> **Data under study**:
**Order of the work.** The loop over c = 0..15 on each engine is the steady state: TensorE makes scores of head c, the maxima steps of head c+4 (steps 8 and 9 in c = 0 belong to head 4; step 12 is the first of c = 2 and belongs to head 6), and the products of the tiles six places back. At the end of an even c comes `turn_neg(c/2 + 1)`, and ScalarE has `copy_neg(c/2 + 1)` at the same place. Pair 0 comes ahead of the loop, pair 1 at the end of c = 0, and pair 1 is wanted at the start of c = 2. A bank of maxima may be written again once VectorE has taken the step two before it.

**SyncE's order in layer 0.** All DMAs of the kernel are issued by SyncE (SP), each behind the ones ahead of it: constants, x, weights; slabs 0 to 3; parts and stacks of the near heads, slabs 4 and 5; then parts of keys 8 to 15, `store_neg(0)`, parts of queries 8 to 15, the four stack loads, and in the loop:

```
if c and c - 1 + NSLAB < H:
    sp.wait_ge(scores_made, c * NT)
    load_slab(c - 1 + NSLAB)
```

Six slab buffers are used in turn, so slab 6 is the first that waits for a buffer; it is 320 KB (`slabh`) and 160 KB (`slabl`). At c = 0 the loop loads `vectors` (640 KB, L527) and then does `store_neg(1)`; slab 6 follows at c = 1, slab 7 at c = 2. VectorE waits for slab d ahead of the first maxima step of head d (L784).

> **Work order**:
Each record above is to be returned verbatim.

> **Response to this exercise**:
**Order of the work.** The loop over c = 0..15 on each engine is the steady state: TensorE makes scores of head c, the maxima steps of head c+4 (steps 8 and 9 in c = 0 belong to head 4; step 12 is the first of c = 2 and belongs to head 6), and the products of the tiles six places back. At the end of an even c comes `turn_neg(c/2 + 1)`, and ScalarE has `copy_neg(c/2 + 1)` at the same place. Pair 0 comes ahead of the loop, pair 1 at the end of c = 0, and pair 1 is wanted at the start of c = 2. A bank of maxima may be written again once VectorE has taken the step two before it.

**SyncE's order in layer 0.** All DMAs of the kernel are issued by SyncE (SP), each behind the ones ahead of it: constants, x, weights; slabs 0 to 3; parts and stacks of the near heads, slabs 4 and 5; then parts of keys 8 to 15, `store_neg(0)`, parts of queries 8 to 15, the four stack loads, and in the loop:

```
if c and c - 1 + NSLAB < H:
    sp.wait_ge(scores_made, c * NT)
    load_slab(c - 1 + NSLAB)
```

Six slab buffers are used in turn, so slab 6 is the first that waits for a buffer; it is 320 KB (`slabh`) and 160 KB (`slabl`). At c = 0 the loop loads `vectors` (640 KB, L527) and then does `store_neg(1)`; slab 6 follows at c = 1, slab 7 at c = 2. VectorE waits for slab d ahead of the first maxima step of head d (L784).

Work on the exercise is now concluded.